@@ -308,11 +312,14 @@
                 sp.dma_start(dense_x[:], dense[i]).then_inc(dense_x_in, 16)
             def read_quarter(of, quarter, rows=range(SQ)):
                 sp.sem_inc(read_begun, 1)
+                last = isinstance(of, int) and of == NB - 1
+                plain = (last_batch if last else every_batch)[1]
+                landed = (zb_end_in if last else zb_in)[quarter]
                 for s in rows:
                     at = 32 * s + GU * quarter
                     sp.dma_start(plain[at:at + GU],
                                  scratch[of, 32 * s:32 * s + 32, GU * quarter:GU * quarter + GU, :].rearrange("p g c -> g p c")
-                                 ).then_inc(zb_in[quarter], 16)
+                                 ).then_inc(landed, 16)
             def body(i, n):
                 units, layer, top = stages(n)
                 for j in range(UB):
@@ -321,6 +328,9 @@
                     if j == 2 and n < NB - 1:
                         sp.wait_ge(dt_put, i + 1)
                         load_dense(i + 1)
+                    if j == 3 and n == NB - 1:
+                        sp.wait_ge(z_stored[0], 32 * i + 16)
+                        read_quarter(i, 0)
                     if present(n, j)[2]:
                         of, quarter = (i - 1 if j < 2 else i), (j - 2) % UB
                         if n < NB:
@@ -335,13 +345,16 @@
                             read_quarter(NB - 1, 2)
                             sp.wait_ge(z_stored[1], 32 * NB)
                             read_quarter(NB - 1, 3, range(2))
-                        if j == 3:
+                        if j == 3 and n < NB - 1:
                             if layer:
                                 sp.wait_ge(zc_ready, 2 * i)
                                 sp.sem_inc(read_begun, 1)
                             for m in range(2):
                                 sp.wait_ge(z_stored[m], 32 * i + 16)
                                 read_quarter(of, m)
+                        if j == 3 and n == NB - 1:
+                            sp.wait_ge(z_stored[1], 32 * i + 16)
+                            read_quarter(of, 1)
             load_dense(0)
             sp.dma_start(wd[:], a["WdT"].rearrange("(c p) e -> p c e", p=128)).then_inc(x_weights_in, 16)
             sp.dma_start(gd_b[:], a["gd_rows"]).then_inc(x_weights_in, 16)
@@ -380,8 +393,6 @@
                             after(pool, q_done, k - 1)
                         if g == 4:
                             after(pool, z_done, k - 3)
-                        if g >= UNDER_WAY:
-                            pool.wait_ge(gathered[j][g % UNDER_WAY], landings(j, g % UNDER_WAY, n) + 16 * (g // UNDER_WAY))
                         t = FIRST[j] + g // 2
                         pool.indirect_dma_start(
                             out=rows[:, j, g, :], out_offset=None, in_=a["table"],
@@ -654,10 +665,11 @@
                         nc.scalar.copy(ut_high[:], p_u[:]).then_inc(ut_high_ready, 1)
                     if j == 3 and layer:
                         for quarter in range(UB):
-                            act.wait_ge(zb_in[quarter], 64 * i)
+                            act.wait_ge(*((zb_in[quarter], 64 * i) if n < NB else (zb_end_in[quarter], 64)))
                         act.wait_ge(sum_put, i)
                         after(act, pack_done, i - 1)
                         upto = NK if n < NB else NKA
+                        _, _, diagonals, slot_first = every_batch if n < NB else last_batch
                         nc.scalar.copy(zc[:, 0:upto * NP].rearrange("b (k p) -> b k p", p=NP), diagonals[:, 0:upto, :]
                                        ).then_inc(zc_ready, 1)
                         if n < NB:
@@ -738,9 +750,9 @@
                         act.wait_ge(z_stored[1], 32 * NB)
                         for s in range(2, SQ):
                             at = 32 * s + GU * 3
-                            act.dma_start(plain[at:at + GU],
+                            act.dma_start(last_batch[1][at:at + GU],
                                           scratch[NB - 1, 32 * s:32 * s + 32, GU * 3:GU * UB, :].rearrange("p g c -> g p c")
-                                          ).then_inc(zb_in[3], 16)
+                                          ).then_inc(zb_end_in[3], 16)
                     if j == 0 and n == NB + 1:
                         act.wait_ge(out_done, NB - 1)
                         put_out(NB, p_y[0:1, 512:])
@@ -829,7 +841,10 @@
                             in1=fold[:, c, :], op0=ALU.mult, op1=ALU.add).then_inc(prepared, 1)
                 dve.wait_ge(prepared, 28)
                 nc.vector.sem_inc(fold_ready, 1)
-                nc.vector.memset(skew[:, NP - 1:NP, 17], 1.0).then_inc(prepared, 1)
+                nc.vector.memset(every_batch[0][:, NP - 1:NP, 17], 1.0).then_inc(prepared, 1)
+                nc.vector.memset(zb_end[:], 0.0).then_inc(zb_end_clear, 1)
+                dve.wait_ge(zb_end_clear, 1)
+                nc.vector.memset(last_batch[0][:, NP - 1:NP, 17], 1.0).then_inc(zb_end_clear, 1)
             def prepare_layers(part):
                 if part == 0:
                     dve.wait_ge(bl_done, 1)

■ Goal of the exercise ■
Starting from the line that contains "nc.vector.memset(zb_end[:], 0.0).then_inc(zb_end_clear, 1)", transcribe each line to the end of the records above. Please add nothing.

■ Exercise answer ■
+                nc.vector.memset(zb_end[:], 0.0).then_inc(zb_end_clear, 1)
+                dve.wait_ge(zb_end_clear, 1)
+                nc.vector.memset(last_batch[0][:, NP - 1:NP, 17], 1.0).then_inc(zb_end_clear, 1)
             def prepare_layers(part):
                 if part == 0:
                     dve.wait_ge(bl_done, 1)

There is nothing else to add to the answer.